6. Now add this line just before "string result":

   string debug = teta.ToString();
   

7. Repeat steps 3 and 4.

8. Note that the window shows "Right Insulated Joint".

This behavior was confirmed on a colleague's machine. Note that the window consistently shows "Right Insulated Joint" if any of the following are true: the exe is run from within Visual Studio, the exe was built using the Debug configuration, or "Prefer 32-bit" is unchecked in project properties.

It's quite difficult to figure out what's going on, since any attempt to observe the process appears to change the result.

Very few FPUs meet the IEEE standard (despite their claims). So running the same program in different hardware will indeed give you different results. The results are likely to be in corner cases that you should already avoid as part of using an FPU in your software.

IEEE bugs are often patched in software and are you sure that the operating system you are running today includes the proper traps and patches from the manufacturer?

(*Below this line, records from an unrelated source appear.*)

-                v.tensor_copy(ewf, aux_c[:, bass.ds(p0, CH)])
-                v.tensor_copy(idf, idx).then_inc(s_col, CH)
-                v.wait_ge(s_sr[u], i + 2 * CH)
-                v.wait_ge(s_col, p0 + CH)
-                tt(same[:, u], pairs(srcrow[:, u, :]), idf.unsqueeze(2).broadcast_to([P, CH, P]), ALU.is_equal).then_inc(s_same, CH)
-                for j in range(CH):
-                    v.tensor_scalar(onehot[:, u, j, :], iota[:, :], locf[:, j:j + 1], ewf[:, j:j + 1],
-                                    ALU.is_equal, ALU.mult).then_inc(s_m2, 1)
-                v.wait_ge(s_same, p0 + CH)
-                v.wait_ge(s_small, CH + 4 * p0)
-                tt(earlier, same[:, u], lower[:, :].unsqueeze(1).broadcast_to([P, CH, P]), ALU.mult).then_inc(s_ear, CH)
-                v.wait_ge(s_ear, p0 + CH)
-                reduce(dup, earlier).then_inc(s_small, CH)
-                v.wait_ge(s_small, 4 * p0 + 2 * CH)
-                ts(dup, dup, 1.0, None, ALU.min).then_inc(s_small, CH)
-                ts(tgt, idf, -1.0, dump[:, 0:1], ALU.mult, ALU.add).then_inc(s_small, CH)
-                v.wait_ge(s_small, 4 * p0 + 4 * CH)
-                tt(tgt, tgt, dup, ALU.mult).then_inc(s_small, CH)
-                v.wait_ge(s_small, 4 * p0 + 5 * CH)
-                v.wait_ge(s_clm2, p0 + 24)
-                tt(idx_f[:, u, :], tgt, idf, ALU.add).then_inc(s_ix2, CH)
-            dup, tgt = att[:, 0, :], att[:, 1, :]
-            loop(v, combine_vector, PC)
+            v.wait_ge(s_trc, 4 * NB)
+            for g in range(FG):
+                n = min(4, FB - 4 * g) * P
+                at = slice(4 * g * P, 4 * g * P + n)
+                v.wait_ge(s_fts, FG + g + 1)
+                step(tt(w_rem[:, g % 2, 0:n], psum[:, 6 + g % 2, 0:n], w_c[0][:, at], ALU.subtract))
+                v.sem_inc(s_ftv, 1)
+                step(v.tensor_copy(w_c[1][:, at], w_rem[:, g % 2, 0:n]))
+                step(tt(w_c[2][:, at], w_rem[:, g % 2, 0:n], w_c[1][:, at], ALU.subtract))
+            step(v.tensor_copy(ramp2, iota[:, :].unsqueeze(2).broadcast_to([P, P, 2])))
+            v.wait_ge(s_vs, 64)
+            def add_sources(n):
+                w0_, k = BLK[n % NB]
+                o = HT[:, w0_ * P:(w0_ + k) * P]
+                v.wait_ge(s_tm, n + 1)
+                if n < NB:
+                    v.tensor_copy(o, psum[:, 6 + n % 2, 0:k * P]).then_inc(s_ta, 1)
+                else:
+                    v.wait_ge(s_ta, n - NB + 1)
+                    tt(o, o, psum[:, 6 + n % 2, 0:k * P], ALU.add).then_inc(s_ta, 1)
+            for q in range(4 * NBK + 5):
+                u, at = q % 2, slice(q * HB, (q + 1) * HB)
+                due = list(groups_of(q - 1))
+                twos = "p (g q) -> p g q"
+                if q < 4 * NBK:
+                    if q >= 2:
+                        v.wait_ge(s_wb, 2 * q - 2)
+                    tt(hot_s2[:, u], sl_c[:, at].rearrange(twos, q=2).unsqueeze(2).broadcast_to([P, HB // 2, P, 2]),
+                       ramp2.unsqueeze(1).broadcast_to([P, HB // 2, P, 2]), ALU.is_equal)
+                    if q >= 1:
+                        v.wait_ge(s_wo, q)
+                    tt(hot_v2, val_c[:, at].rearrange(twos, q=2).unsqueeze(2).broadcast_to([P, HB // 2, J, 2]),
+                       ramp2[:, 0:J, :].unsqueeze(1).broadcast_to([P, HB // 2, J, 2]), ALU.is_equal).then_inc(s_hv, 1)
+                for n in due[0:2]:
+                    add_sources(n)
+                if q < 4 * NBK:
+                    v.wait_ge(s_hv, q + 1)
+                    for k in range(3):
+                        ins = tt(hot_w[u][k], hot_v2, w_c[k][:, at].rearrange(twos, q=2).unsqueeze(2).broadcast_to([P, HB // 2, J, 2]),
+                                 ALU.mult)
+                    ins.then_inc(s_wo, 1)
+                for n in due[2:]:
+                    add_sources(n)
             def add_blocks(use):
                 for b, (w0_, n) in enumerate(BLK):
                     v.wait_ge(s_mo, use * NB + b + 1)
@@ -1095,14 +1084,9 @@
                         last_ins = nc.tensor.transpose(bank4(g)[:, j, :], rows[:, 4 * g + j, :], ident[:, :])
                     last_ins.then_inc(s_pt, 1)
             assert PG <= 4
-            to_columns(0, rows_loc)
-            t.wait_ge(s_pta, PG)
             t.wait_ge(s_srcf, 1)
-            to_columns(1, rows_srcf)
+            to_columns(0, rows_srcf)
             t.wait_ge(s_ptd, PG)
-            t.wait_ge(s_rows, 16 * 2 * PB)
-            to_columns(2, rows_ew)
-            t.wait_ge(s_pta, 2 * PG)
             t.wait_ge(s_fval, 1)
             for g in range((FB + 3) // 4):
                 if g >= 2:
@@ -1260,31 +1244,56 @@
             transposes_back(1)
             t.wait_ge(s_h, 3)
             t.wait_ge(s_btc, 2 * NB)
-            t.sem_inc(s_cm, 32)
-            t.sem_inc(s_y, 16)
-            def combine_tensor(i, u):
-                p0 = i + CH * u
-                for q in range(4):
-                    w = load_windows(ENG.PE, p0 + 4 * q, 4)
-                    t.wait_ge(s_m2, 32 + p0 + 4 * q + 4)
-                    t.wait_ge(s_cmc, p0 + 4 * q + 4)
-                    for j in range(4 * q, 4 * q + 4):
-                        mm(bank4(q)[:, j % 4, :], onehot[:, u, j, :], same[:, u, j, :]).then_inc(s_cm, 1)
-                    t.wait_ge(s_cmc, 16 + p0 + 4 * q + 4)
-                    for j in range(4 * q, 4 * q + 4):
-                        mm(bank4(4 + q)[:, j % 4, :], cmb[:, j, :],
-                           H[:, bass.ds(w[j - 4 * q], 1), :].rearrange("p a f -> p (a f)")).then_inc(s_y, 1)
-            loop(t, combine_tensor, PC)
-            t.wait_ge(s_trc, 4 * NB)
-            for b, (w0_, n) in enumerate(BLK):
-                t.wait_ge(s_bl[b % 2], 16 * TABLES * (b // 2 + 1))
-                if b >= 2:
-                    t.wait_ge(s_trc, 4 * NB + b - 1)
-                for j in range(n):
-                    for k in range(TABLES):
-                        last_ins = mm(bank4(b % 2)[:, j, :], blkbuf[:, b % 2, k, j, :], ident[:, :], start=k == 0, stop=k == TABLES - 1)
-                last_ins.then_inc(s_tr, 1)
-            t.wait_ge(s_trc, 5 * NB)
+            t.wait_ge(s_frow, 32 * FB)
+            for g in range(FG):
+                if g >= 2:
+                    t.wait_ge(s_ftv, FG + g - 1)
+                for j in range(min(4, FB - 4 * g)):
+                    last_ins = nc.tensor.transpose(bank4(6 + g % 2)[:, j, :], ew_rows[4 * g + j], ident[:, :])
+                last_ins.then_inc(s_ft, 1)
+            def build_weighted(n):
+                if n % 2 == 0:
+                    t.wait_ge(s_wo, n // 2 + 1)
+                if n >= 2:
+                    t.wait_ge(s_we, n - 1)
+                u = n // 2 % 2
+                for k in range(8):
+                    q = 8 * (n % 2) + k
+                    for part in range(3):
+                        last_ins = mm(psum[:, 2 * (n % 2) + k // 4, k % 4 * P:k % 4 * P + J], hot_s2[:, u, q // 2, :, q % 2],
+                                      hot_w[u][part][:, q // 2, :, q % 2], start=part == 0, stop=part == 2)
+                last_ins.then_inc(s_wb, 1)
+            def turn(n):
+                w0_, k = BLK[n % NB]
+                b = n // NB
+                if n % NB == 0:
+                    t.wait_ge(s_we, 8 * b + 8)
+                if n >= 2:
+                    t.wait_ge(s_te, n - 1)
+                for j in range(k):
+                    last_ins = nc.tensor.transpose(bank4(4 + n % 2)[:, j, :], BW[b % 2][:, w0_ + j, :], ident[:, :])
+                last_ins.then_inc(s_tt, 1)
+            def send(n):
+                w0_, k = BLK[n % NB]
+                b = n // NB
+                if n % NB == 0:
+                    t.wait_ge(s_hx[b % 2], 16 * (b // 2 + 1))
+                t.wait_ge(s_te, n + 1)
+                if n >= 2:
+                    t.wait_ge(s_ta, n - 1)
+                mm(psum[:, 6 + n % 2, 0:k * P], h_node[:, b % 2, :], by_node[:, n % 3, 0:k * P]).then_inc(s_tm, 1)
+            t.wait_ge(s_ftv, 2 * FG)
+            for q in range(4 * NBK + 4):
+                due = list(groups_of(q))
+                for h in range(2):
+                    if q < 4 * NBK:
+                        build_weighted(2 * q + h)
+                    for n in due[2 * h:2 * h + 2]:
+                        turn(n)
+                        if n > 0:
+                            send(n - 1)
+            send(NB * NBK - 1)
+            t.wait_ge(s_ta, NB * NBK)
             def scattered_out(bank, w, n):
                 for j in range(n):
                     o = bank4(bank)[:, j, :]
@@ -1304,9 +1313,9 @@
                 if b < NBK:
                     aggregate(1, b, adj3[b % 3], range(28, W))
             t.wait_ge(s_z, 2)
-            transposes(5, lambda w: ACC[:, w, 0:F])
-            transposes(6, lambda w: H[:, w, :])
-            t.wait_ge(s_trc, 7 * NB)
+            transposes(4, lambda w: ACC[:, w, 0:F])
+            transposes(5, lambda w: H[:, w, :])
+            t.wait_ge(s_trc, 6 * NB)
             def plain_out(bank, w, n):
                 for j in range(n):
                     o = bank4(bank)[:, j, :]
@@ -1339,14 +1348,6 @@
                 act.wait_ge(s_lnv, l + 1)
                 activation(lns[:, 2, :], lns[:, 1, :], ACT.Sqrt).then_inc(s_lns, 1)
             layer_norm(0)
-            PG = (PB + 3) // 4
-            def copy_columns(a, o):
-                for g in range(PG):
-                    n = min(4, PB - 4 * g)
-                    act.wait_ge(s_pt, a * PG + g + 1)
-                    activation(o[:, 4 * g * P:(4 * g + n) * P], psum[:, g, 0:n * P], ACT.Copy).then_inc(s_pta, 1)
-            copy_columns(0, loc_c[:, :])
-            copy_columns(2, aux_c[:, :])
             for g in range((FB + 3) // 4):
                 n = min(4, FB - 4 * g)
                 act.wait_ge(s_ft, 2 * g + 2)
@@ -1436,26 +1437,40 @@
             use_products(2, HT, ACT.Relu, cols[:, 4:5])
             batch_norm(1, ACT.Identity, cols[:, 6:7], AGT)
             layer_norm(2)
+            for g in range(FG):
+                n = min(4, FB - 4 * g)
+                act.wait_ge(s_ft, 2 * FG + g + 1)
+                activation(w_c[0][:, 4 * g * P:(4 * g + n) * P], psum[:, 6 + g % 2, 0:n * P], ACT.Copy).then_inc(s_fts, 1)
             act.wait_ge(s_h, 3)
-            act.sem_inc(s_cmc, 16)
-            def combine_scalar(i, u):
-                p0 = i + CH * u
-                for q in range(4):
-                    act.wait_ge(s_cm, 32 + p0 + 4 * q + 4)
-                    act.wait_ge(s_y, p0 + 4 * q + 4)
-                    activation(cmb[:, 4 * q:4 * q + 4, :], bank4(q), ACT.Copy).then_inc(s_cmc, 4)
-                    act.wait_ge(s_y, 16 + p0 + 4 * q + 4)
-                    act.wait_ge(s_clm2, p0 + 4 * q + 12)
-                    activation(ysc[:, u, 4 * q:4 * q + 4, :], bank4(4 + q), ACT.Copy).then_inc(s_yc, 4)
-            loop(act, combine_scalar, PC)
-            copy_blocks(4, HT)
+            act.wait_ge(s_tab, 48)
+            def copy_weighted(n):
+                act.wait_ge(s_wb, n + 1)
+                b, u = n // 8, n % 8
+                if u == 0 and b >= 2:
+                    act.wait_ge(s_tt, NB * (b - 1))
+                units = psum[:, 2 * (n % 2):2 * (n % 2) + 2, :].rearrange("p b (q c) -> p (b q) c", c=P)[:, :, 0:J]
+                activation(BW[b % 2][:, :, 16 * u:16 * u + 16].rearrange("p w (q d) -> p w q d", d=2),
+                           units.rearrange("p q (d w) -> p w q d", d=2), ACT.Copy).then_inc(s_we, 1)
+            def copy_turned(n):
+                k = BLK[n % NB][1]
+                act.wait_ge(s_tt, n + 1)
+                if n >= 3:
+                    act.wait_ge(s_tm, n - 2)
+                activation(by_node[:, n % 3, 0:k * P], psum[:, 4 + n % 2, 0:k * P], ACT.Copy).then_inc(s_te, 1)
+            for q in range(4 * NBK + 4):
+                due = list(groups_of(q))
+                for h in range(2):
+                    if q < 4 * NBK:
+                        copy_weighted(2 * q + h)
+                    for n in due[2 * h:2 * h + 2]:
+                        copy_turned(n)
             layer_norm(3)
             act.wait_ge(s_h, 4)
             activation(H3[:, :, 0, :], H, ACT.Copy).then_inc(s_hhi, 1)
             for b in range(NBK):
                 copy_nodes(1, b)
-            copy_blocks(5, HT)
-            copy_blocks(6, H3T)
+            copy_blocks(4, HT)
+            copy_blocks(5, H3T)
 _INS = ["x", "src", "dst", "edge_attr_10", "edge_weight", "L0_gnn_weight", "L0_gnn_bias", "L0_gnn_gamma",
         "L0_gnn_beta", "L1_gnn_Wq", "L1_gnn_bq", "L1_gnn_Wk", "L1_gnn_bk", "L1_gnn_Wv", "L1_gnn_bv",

What about before or after the OS has an update? Are all bugs removed and bug fixes added? Is the C compiler in sync with all of this and is the C compiler producing the proper code?

Testing this may prove futile. You wont see the problem until you deliver the product.

Observe FP rule number 1: Never use an if(something==something) comparison. And rule number two IMO would have to do with ascii to fp or fp to ascii (printf, scanf, etc). There are more accuracy and bug problems there than in the hardware.

With each new generation of hardware (density) the affects from the sun are more apparent. We already have problems with SEU's on the planets surface, so independent of floating point calculations, you will have problems (few vendors have bothered to care, so expect crashes more often with new hardware).

By consuming enormous amounts of logic the fpu is likely to be a very fast (a single clock cycle). Not any slower than an integer alu. Do not confuse this with modern fpus being as simple as alus, fpus are expensive. (alus likewise consume more logic for multiply and divide to get that down to one clock cycle but its not nearly as big as the fpu).

Keep to the simple rules above, study floating point a bit more, understand the warts and traps that go with it. You may want to check for infinity or nans periodically. Your problems are more likely to be found in the compiler and operating system than the hardware (in general not just fp math). Modern hardware (and software) is, these days, by definition full of bugs, so just try to be less buggy than what your software runs on.